Once the line containing "- **The middle, 0.5" is found in the entries below, reproduce it and every line after it, stopping at and including the line containing "- **The end, 0.7"; reproduce nothing else, and keep each line exact.

-------- Source material

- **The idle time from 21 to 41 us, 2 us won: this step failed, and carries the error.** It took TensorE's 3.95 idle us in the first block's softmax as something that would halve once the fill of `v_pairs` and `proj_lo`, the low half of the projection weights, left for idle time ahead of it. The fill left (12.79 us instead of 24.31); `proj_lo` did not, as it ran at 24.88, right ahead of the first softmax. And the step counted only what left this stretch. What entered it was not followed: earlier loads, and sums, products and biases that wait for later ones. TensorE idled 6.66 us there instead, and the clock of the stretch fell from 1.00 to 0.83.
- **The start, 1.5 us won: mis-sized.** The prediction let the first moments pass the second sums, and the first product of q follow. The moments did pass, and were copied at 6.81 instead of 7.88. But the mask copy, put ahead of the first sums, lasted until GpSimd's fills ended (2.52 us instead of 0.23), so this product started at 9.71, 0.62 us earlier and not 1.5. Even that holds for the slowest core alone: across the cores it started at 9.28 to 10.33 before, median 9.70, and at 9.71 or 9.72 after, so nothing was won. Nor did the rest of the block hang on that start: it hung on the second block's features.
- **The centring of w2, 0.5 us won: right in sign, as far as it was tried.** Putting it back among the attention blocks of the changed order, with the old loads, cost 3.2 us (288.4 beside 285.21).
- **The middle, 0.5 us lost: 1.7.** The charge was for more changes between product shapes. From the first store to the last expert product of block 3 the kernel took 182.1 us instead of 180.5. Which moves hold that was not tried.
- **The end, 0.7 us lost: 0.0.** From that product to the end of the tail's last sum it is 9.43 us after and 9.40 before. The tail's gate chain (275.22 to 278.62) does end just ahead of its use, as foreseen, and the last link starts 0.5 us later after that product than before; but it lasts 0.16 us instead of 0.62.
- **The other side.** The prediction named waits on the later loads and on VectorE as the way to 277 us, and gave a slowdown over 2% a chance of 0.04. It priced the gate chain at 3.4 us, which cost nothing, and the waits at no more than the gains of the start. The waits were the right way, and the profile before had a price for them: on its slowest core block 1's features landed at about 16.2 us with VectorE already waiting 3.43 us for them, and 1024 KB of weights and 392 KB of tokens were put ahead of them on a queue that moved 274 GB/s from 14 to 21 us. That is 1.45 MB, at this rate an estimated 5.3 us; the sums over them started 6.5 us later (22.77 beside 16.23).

----------------

■ Result below
- **The middle, 0.5 us lost: 1.7.** The charge was for more changes between product shapes. From the first store to the last expert product of block 3 the kernel took 182.1 us instead of 180.5. Which moves hold that was not tried.
- **The end, 0.7 us lost: 0.0.** From that product to the end of the tail's last sum it is 9.43 us after and 9.40 before. The tail's gate chain (275.22 to 278.62) does end just ahead of its use, as foreseen, and the last link starts 0.5 us later after that product than before; but it lasts 0.16 us instead of 0.62.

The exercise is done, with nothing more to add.